In times of increasing worries about ChatGPT and education systems more generally it’s soothing and inspiring to re-read some of the works of my teacher Kurt Flasch. Neither he nor my PhD supervisors Burkhard Mojsisch and Gert König were very good at preparing me for a career on the international job market, but they surely inspired some resilience against its crushing mechanisms. Re-reading the passage I translated above made me think about love of teachers again. Not in the recently well-rehearsed sense of academic ‘metoo stories’, but in the sense of what I’d like to call love as imitation. I know there are a lot more topics in the offing, but the idea of love in academia is, as far as I can see, perhaps the least understood.

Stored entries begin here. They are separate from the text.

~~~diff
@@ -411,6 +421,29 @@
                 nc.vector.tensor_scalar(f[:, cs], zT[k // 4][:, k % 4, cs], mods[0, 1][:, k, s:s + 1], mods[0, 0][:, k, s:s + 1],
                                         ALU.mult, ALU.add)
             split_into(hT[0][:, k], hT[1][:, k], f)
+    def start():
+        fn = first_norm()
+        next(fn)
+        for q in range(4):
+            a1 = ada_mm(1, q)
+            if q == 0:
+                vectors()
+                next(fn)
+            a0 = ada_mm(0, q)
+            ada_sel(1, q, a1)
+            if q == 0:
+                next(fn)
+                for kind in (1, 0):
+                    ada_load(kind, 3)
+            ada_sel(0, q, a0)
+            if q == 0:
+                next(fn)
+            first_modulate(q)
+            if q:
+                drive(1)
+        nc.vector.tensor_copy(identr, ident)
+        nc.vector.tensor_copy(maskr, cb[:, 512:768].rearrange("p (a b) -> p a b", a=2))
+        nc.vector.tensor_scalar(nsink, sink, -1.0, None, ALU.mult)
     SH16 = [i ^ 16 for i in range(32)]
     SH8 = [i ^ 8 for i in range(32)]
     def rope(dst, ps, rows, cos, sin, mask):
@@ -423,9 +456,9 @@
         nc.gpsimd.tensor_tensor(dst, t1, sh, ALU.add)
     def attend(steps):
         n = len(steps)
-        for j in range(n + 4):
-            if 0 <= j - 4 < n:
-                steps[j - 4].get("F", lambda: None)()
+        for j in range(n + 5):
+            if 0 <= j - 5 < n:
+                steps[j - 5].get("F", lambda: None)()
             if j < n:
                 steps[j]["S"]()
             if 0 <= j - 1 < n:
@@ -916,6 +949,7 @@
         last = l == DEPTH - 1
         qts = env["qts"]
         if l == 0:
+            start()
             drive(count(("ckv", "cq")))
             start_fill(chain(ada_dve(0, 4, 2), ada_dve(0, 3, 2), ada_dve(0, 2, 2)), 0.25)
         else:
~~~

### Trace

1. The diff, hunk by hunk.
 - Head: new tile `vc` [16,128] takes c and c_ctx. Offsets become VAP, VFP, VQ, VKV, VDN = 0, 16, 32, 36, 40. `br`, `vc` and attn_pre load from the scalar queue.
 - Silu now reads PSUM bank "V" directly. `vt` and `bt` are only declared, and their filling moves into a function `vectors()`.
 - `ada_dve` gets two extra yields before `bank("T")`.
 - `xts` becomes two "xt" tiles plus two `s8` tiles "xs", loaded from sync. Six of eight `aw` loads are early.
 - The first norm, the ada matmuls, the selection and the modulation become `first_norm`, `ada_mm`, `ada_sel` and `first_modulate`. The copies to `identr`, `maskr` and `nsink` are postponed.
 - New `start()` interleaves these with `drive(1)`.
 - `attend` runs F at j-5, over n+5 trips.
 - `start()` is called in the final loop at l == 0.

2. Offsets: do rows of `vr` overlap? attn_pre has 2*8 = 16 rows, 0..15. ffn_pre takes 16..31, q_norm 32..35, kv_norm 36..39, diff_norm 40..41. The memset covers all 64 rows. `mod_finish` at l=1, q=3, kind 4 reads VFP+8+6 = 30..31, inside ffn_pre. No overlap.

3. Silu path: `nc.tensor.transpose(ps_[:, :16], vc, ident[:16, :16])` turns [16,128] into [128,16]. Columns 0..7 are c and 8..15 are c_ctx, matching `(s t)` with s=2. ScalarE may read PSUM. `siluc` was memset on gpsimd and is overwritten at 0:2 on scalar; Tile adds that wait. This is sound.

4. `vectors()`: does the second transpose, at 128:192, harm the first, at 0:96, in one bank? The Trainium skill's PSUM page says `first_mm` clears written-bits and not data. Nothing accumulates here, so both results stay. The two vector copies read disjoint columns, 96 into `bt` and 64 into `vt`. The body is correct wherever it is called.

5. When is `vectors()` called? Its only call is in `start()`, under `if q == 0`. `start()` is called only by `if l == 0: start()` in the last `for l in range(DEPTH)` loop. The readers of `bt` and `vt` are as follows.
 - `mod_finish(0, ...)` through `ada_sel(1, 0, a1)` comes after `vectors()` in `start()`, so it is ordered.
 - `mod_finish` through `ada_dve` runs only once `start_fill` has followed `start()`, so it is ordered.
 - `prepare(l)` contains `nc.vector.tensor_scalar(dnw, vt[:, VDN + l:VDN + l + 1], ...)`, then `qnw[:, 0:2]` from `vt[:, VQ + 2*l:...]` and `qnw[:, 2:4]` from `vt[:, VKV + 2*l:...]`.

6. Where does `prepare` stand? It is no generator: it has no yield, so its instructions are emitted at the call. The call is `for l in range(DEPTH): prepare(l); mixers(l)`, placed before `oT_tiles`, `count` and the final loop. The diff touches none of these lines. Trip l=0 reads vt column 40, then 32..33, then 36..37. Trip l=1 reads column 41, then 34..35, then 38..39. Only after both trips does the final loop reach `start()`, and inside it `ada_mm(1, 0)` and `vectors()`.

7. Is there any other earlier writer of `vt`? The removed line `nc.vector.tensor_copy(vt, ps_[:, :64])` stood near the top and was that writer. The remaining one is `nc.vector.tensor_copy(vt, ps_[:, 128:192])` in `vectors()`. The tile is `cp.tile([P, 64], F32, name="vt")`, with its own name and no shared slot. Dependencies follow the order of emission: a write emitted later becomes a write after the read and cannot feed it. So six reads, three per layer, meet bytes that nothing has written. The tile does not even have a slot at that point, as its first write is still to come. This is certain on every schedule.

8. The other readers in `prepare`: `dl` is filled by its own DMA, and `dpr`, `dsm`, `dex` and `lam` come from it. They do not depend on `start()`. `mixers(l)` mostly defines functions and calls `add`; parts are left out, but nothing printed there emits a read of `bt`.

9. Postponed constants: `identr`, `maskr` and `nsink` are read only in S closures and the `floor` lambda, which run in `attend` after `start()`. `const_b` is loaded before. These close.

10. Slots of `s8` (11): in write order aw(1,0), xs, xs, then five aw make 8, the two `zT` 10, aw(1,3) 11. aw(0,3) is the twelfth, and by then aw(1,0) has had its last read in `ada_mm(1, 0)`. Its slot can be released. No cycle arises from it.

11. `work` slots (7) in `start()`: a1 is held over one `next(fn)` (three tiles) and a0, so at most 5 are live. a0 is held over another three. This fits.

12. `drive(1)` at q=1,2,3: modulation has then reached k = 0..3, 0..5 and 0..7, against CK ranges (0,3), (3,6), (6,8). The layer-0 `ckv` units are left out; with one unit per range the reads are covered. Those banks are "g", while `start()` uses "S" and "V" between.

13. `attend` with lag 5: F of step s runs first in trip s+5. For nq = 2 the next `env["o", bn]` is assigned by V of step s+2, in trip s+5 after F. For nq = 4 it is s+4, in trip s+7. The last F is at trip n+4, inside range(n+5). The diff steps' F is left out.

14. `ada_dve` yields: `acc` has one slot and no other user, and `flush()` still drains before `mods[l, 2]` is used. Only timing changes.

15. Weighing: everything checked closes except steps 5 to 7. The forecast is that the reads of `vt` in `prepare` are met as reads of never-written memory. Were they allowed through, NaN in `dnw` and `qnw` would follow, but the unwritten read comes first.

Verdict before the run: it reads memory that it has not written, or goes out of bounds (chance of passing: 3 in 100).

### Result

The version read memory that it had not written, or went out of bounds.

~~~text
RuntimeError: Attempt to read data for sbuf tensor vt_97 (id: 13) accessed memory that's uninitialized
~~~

So what does it mean to love a teacher? – Quite simply, to love one’s teacher means wanting to be like them. While it might involve interacting with them on some level, the crucial aspect is wanting to become like them, and that means, for instance, approach problems like them; speak, sound and listen like them; read like them or perhaps even enter into the form of life displayed by them – in one word: imitate them. (As I have argued earlier, love is, amongst other things, the ability and desire to understand another person. A strong way of understanding the other, then, is imitating them.) When I was a student, I had a couple of professors I really loved in that sense. I ended up following their courses, not primarily because I was into the topic all too much, but because I thought that, whatever they would teach, I would be learning something worthwhile. But how do you learn, how does that kind of love play out? While I was (back then) completely unaware what that meant, I just attempted to imitate them. This was quite palpable to me. When I wanted to pursue a certain (stylistic) approach, I would simply hear and try to imitate their voice in or their style when writing. – You might find this strange, but that’s probably what’s going on when we learn to find our voice in any kind of art, be it playing music, trying to paint or draw, or trying to speak and write.

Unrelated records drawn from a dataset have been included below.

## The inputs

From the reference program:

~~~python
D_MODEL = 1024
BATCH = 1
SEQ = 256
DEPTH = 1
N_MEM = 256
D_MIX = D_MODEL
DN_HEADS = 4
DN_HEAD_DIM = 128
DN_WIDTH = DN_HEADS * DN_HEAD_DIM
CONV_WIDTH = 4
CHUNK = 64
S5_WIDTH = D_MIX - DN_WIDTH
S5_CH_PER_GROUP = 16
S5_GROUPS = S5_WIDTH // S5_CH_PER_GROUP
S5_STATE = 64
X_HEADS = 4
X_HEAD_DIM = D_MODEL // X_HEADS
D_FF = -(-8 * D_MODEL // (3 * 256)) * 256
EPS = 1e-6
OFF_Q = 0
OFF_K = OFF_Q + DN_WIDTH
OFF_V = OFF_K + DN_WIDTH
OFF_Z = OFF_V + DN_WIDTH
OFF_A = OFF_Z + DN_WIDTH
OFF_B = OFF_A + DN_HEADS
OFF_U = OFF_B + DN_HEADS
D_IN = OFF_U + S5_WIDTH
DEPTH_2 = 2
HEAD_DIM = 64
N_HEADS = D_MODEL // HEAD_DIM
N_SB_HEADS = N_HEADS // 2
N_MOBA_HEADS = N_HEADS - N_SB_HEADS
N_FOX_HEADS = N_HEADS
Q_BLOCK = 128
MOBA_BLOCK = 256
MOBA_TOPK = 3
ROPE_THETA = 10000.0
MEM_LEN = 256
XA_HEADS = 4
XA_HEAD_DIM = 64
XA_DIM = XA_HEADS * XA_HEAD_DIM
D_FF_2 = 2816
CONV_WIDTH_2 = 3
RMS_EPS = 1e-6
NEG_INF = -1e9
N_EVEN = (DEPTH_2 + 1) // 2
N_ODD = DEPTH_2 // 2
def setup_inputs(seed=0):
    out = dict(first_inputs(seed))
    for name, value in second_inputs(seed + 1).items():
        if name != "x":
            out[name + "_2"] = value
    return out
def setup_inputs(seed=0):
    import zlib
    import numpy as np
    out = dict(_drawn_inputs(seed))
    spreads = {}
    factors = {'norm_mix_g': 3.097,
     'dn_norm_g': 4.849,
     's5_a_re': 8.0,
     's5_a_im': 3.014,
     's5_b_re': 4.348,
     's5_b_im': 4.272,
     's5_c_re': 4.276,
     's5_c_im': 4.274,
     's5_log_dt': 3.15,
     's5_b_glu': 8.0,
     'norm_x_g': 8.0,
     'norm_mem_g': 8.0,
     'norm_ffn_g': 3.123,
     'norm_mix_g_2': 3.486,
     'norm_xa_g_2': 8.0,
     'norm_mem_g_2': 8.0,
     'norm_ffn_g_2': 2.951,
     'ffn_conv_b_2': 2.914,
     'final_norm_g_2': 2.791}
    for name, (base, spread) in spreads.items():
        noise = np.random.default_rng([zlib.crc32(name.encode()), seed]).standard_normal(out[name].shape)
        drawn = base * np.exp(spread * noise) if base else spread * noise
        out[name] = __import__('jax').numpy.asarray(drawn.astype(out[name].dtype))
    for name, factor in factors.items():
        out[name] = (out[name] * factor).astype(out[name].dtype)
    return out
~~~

Shouldn’t we aim at independence? – I guess the reason why imitation is so underrated in teaching is that we’re told to value independence. This is a fair point, but there are two issues that should be considered in response: Firstly, there is no independence without belonging. We’re not monads but always relating to a form of life and style that allows us (and others) to recognise that we’re engaging in the kind of practice we wish to engage in. How do I know I’m playing music if there is no one I’m relating to in my musicianship? Secondly, when we imitate we are never perfect imitators or impersonators – we end up appropriating and making things our own. So when I imitate my favourite teacher, you won’t hear Kurt Flasch but – willy nilly – an appropriation of his approach. In fact, the initial enthusiasm for pursuing something is fostered most by imitating a role model, be it a musician, an actor or a philosophy professor. In doing so, we might begin by rehearsing the things – half understood – we value most. After a while, though, we’ll find them pervading what we take to be our own voice.

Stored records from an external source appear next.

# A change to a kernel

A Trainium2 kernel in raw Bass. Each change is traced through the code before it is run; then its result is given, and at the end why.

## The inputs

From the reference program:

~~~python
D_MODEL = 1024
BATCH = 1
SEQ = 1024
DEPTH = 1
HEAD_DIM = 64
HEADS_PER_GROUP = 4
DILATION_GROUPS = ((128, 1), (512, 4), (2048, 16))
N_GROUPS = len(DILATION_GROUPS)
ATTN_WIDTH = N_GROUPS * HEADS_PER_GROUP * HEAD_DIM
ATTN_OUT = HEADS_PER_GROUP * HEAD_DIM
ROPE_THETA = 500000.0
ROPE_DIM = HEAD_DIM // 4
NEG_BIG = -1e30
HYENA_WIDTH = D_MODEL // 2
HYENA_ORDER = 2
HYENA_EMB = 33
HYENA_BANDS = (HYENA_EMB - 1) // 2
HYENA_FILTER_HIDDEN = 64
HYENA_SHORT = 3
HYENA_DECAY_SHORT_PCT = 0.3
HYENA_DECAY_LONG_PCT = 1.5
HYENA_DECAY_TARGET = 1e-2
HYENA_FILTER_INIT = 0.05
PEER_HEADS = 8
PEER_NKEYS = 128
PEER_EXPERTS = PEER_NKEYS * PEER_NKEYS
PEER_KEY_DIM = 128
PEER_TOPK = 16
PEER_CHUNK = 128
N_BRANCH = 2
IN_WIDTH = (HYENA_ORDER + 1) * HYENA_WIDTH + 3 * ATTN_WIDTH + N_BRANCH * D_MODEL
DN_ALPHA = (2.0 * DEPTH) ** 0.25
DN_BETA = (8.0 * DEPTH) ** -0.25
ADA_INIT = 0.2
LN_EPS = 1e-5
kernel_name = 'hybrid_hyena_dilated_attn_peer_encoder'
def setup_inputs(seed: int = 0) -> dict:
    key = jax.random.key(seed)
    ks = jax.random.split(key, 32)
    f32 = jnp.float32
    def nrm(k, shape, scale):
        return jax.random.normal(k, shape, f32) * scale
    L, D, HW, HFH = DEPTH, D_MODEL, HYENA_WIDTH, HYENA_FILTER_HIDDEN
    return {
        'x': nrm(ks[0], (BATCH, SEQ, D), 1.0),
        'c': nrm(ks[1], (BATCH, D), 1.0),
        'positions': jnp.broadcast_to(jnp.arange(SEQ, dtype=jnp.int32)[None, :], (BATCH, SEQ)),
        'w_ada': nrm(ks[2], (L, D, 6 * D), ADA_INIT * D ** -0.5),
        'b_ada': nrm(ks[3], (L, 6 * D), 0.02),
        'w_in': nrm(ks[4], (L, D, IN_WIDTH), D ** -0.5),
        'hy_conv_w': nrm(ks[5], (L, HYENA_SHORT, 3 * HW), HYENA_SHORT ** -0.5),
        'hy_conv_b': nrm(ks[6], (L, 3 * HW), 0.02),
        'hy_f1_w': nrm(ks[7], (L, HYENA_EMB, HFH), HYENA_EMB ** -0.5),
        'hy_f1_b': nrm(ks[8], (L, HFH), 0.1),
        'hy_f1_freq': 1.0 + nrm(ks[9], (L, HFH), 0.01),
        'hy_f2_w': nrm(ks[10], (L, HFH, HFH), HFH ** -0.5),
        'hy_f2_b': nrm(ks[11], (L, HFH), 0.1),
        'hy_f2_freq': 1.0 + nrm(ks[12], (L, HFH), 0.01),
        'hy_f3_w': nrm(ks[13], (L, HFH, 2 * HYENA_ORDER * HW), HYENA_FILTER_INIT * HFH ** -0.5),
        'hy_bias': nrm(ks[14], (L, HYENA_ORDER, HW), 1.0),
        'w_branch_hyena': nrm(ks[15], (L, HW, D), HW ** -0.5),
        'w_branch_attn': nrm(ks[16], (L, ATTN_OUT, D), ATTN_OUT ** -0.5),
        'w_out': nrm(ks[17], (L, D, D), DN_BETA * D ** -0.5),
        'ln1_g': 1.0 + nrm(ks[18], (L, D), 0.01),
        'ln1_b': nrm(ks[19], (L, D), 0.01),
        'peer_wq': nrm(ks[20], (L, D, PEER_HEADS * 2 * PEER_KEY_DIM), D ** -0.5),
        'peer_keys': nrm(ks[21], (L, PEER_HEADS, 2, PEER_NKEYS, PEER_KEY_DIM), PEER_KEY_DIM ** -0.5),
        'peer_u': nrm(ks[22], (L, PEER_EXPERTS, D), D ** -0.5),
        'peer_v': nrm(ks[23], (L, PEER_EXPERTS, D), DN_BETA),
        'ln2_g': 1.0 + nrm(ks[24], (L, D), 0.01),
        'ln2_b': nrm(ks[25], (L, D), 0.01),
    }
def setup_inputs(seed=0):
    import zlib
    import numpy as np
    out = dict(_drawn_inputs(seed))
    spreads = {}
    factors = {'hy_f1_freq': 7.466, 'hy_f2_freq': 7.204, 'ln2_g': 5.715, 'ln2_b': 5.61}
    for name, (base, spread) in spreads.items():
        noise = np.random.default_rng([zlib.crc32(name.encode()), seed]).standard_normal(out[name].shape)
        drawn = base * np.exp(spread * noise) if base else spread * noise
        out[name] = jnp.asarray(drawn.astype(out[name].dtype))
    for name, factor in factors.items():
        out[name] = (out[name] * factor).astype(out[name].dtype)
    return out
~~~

Where to go from here? – Being a teacher myself, I think I should be aware of the facts surrounding the imitative ways of learning. After all, students don’t do as we say but imitate what we do. So if we act mainly as competitors on “the market”, students will see and imitate us in this respect. If we’re policing them as potentially fraudulent users of ChatGPT, they might follow suit. But what if we were to follow through with the idea that the best kind of philosophy develops in a community of friends?